Secondly, the transformative power of water. If you Google 'the psychological benefits of open water swimming', you'll find a flood of studies around this. Many, as is often the way with the more naturalistic psychological research, will say 'Issues remain with study quality', and around correlation vs causation. But really, for me, the point of this film is that the transformation starts the moment that alarm goes off at 4:30am. Or, less dramatically, when the husband finally agrees to try a shared hobby even if he's only going to stay in for three minutes. Sure, there are presumably all sorts of physiological changes associated with immersion in cold water, and it makes sense that there's a burgeoning field of research around that. But when you hear a participant in this film say that someone at work had joked about the idea of them doing a triathlon, and they thought 'I'll show them', and soon they were up on the Dam… well, the transformation must be well underway before they dip a toe in the water.
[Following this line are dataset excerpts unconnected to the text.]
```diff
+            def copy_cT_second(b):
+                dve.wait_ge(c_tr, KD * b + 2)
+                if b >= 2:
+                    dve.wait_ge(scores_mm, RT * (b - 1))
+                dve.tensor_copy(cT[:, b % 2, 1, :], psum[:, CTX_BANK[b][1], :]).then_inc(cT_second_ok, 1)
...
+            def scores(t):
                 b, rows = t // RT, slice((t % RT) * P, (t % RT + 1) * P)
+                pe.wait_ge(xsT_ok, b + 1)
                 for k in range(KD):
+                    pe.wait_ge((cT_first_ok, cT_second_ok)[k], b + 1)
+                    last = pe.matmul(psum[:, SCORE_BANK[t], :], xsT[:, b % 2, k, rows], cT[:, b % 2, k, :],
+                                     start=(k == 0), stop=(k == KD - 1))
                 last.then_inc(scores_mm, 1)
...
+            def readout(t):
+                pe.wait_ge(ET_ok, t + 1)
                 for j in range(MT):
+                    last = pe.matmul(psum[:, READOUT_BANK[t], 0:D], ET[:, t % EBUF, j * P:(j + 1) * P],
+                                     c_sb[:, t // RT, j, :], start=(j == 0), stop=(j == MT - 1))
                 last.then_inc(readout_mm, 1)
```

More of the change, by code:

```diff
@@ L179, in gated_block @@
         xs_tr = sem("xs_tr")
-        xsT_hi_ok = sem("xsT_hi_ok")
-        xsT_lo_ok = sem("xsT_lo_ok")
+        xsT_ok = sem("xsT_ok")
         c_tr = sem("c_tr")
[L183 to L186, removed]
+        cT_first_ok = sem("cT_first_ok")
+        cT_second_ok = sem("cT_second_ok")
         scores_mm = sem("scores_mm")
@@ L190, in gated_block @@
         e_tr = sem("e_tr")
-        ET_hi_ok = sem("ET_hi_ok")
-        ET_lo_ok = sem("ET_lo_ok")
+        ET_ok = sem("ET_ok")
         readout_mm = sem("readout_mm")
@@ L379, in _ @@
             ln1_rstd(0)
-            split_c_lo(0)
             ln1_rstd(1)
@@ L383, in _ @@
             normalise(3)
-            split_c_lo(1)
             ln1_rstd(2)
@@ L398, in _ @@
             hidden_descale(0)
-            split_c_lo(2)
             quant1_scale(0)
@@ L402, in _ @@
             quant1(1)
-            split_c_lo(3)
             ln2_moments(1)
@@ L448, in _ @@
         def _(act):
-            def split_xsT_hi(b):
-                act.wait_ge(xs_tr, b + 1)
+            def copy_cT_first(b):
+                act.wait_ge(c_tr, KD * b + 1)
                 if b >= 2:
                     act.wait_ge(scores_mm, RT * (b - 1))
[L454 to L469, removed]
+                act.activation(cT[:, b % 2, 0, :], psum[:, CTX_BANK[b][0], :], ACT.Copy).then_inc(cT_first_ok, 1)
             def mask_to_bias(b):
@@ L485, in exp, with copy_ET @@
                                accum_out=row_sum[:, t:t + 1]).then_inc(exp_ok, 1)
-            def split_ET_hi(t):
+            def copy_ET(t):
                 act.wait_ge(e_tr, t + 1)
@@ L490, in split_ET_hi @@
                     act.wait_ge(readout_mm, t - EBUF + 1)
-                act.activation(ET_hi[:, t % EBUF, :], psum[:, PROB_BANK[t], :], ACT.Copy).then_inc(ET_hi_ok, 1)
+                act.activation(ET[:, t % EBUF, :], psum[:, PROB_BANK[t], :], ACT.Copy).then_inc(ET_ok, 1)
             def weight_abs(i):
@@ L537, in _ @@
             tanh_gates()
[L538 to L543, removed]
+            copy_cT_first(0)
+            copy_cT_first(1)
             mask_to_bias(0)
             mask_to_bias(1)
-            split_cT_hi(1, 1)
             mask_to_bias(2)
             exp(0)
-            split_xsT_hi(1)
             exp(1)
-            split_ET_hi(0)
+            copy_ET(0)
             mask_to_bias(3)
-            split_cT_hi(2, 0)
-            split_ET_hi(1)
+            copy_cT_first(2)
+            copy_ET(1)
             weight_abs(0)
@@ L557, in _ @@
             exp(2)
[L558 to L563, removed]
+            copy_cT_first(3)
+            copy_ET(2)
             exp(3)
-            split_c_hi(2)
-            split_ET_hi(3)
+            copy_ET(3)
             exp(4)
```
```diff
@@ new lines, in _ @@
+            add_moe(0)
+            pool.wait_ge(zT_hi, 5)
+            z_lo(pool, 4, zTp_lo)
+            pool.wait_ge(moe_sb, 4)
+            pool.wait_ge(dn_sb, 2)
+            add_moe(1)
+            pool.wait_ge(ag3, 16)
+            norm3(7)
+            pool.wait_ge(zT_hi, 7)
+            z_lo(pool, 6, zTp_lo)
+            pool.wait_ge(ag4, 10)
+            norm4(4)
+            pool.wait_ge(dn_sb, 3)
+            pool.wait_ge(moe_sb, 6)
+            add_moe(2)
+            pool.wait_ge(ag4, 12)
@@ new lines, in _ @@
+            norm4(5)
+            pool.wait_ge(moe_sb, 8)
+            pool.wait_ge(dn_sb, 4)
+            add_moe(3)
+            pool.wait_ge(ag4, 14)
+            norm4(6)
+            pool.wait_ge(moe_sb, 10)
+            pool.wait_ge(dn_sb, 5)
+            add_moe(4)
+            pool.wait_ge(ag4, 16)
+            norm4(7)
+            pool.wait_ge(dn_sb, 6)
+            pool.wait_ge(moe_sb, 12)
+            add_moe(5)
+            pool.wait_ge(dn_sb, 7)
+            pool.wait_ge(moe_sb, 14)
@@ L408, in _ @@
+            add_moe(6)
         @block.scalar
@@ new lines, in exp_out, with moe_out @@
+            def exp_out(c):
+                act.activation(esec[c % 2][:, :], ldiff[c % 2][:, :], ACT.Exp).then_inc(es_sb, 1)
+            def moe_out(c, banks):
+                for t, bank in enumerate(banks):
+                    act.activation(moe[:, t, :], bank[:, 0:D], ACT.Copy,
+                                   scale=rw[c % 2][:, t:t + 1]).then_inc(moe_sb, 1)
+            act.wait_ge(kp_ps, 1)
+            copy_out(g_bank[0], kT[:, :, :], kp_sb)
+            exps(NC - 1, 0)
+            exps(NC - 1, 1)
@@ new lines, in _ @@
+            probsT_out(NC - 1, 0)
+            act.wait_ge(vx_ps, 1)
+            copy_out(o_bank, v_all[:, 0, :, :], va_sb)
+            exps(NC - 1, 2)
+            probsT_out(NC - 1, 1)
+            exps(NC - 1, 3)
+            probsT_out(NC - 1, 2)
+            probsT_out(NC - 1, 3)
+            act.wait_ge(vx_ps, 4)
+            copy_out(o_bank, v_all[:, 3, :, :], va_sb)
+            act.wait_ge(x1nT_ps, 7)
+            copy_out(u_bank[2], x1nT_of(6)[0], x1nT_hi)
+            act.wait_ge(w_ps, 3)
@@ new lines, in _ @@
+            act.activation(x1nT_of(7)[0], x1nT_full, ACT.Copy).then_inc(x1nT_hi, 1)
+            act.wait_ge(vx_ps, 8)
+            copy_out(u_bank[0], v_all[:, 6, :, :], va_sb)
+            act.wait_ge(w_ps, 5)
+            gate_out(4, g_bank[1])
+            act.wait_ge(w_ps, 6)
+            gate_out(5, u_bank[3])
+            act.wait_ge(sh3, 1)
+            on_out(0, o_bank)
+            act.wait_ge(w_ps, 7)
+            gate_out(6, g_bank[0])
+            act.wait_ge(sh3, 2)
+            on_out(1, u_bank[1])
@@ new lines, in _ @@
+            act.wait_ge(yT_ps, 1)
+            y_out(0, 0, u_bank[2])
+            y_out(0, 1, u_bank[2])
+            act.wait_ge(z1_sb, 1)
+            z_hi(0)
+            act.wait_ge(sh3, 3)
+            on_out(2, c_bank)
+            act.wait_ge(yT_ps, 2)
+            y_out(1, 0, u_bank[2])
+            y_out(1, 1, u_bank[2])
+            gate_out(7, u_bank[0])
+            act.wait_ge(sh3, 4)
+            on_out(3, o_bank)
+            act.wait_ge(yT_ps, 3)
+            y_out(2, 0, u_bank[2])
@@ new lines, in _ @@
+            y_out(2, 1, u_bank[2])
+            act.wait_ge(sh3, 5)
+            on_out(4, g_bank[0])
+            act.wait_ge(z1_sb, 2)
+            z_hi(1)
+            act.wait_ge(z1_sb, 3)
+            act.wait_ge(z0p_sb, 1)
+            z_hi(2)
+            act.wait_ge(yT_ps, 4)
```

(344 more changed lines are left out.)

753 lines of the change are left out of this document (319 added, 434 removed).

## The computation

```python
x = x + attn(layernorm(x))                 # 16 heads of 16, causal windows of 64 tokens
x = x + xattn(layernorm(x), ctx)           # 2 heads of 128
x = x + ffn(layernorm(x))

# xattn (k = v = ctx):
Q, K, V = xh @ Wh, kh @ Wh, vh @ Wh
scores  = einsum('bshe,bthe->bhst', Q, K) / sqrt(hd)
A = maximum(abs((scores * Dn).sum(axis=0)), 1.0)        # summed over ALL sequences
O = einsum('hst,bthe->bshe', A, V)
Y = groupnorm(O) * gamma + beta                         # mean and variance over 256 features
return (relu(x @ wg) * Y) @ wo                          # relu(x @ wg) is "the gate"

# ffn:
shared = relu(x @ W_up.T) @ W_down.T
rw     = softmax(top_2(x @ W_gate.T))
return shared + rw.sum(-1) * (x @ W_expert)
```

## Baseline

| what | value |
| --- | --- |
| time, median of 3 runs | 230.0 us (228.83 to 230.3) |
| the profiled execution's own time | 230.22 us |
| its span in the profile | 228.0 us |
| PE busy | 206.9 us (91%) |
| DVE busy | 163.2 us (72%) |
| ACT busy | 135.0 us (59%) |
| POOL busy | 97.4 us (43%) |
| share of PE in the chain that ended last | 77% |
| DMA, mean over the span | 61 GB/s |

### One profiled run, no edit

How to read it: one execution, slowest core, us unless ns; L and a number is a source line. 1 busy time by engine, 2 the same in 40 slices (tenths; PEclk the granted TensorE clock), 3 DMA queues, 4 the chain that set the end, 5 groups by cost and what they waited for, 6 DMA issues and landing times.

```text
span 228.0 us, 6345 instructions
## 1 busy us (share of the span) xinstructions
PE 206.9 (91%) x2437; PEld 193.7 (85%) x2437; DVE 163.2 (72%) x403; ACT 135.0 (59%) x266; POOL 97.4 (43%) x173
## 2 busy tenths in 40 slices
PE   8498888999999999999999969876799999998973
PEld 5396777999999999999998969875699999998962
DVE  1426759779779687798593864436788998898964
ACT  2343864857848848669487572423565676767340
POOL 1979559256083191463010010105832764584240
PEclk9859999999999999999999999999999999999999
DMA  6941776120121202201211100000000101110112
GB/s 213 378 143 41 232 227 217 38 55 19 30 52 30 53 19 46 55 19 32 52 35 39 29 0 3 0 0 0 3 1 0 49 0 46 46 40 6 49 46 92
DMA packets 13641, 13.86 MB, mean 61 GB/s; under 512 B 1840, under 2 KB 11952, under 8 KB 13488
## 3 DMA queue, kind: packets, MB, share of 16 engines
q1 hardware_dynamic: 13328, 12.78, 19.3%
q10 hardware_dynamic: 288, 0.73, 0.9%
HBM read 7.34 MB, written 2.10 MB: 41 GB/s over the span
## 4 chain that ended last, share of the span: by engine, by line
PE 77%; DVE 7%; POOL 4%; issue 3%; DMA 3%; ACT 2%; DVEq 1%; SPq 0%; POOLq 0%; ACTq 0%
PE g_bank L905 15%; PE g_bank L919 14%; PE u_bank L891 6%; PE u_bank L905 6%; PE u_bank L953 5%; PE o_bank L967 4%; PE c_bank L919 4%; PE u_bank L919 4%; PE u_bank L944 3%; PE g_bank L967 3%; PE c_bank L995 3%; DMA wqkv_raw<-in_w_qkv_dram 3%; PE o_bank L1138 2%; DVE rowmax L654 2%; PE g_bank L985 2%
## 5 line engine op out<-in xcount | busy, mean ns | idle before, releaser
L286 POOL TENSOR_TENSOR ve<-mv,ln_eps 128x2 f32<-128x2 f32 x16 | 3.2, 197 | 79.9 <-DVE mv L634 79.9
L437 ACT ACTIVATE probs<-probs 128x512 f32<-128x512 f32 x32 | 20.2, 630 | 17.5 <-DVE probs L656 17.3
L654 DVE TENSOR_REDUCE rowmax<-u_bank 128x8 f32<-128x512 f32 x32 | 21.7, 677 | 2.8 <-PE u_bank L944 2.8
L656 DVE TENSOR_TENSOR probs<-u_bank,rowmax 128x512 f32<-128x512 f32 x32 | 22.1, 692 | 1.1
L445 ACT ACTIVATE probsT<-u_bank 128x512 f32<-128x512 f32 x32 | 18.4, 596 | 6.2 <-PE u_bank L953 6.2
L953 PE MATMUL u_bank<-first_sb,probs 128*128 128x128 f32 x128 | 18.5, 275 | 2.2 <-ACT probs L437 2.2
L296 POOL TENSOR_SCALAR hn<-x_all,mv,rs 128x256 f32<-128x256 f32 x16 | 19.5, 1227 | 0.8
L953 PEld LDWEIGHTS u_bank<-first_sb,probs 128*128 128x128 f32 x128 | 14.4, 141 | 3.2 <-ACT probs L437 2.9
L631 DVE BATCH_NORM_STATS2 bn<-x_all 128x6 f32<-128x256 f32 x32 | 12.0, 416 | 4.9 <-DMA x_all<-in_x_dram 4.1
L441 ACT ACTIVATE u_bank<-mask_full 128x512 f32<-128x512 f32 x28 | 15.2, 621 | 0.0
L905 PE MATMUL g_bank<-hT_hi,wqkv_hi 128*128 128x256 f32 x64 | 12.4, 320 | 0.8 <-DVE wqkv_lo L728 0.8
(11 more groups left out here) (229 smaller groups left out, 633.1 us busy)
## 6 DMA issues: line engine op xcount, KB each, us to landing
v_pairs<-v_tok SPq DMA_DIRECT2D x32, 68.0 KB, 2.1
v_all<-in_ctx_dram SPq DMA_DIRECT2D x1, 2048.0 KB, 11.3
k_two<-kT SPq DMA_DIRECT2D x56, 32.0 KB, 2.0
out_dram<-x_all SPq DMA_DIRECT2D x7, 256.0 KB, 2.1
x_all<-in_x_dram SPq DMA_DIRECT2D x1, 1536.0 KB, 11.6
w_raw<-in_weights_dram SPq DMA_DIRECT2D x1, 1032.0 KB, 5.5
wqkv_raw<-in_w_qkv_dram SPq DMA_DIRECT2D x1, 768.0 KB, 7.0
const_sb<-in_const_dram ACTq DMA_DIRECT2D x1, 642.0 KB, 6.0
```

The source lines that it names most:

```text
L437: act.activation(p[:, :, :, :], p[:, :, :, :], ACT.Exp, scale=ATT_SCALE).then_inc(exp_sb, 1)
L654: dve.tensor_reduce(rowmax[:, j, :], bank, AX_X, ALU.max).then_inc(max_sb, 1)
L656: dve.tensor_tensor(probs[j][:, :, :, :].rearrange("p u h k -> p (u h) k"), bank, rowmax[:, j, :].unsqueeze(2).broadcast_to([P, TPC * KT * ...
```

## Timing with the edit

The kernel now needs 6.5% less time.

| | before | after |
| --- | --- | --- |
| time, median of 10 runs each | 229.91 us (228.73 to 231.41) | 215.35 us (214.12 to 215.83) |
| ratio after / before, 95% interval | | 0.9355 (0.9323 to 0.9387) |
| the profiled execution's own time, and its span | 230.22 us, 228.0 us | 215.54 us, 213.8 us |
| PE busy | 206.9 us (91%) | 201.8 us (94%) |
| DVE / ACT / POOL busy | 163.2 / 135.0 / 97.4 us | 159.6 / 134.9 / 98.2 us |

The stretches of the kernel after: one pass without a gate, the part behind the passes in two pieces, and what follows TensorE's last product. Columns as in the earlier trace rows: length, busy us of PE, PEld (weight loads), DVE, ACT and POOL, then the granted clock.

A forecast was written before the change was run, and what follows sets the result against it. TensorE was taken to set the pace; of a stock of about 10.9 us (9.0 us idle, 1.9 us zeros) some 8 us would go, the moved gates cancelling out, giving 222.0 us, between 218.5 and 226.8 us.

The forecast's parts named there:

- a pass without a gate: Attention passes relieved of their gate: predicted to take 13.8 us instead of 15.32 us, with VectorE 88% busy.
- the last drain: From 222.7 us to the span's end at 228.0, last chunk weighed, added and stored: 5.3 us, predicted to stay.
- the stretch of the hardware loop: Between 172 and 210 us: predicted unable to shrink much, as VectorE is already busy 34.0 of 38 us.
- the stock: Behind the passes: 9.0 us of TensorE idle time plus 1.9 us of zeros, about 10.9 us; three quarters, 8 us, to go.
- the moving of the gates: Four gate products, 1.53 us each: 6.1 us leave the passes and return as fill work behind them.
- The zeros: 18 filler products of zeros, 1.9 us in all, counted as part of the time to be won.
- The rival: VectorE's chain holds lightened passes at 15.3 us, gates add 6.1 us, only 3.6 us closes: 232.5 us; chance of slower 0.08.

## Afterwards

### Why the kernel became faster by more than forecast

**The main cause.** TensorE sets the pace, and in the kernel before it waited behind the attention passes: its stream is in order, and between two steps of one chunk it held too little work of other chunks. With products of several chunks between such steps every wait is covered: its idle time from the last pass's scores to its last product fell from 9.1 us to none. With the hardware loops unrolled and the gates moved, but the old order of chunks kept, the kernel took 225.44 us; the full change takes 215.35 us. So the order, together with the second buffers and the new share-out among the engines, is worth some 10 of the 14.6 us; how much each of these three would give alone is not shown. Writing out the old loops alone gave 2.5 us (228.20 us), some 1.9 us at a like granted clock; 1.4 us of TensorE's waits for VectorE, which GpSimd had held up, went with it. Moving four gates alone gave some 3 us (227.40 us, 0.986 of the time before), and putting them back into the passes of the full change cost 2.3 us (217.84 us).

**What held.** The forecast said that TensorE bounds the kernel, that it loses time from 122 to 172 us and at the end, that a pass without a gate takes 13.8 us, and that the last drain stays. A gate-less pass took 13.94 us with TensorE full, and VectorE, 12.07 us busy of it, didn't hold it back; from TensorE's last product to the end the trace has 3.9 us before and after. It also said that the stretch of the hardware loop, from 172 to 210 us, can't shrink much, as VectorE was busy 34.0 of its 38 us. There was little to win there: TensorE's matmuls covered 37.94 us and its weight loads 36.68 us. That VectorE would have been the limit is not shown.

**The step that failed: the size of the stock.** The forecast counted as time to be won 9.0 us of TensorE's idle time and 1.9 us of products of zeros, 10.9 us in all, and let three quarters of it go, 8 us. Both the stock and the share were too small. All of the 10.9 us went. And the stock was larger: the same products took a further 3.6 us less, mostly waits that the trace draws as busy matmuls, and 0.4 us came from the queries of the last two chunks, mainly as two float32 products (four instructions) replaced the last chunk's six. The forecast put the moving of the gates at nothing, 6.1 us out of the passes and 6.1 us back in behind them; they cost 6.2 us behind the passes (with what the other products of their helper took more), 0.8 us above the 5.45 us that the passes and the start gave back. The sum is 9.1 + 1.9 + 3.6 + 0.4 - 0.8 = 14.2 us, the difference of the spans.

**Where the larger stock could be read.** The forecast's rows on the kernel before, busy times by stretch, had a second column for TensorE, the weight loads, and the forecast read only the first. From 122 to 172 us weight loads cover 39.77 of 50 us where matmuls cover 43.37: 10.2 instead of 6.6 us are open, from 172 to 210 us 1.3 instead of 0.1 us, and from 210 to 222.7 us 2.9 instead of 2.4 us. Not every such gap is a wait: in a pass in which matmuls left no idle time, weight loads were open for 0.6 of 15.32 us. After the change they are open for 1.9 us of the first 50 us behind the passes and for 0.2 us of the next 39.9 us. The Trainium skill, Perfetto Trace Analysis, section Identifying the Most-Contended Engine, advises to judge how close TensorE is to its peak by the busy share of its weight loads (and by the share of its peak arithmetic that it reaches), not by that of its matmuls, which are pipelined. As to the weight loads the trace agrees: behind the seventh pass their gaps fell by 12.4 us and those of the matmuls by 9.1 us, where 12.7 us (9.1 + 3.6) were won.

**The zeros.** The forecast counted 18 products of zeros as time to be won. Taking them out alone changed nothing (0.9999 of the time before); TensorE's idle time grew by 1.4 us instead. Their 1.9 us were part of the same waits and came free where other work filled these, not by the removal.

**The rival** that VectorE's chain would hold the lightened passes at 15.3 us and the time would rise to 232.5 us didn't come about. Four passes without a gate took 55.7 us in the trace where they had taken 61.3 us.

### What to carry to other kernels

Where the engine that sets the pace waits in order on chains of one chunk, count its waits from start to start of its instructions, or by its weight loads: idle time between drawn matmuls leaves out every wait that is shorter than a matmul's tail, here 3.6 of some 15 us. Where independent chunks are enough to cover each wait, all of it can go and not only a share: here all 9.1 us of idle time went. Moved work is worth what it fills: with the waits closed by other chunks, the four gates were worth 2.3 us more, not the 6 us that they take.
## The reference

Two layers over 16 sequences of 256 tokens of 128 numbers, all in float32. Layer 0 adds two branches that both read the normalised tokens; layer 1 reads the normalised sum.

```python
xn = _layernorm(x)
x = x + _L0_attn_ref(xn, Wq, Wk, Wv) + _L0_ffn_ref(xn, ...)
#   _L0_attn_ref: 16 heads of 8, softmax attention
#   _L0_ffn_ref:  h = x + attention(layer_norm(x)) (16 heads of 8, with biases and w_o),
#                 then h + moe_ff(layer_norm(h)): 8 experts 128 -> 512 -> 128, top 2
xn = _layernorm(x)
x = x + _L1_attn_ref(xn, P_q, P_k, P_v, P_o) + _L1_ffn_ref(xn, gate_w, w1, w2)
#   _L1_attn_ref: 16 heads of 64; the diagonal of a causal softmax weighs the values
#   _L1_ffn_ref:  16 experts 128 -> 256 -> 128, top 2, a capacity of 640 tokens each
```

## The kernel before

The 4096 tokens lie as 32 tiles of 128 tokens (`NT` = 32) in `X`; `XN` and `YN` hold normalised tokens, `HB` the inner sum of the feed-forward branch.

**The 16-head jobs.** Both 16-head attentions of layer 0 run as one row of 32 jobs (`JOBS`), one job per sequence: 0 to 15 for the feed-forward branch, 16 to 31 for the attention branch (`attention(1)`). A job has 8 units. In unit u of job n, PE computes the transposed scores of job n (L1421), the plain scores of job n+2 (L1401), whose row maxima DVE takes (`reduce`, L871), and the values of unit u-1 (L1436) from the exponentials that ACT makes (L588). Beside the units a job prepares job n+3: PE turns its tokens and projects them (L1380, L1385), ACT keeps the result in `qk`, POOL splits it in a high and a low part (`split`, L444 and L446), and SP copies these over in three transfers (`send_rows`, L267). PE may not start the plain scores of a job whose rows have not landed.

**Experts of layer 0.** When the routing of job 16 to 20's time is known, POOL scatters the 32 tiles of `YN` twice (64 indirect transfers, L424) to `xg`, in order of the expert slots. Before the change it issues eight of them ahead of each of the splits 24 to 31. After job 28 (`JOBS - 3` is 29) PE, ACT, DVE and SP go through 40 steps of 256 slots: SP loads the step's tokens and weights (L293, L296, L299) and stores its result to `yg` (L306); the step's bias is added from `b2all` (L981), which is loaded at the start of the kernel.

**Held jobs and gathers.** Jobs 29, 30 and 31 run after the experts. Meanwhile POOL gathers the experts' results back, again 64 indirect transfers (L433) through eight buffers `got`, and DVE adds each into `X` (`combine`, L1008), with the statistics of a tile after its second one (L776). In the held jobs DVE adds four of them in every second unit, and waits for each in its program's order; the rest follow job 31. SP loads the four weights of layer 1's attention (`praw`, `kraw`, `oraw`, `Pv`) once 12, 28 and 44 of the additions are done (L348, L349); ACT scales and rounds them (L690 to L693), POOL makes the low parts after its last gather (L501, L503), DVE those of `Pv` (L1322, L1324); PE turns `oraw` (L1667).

The links between wild swimming, mental health and life change were even more explicit in the mini-documentary which preceded this particular screening at the Phoenix Theatre in Leicester. 'Tonic of the Sea', by filmmaker Jonathan J. Scott, highlights Katie Maggs' recovery from anxiety, myaclonic seizures and stress related burnout through daily dawn swimming in the sea. The film starts with the sound of breathing, in and out, and Katie saying 'I was desperate to find my way back to me'. Again it was notable that Katie wasn't on her own on this journey – she met Mike on the beach, 'the swimmers found me… Mike came along at the right time'. 'It's beautiful to be involved in,' Mike said: 'I'm witnessing what's going on with her on a daily basis.'

I asked Davis whether he felt his film had ended up being representative of the prominence of mental health issues and neurodivergence in the wild swimming community; or whether the characters who, by his admission, 'fell by the wayside' in not making the cut, were more likely to be those who simply liked a bit of a swim. He replied that the Outdoor Swimming Society had been somewhat wary of losing sight of the message that people can swim just for the joy of swimming, without having problems. Davis said he hoped he had still got that into the film, while being realistic about the emotional heft of the 'big stories'. 'The people who come forward are very keen to share their story… you turn the camera on and it all comes out.' The main message of his film, Davis said, is 'Look how transformative clean water can be on people's lives… it's our right, and why we haven't got that, I just can't understand it.'

Mike in Tonic of the Sea also spoke to the immediacy of the transformative power of water. 'If you've done something that is exceptional – and whenever you say to people "we go swimming before the sun rises, in the sea, in the wild sea", suddenly their perception of you changes a little bit, because they think "oh gosh I couldn't do that' – that, in building up a sense of self-worth and achievement, is massively important.'

In wild water, then, we can find both solitude and companionship; a space for difference that is also 'the great equaliser'; somewhere we truly feel the dark just before the dawn. So whatever you find yourself immersed in, sit with the shock, breathe in and breathe out, and move forward.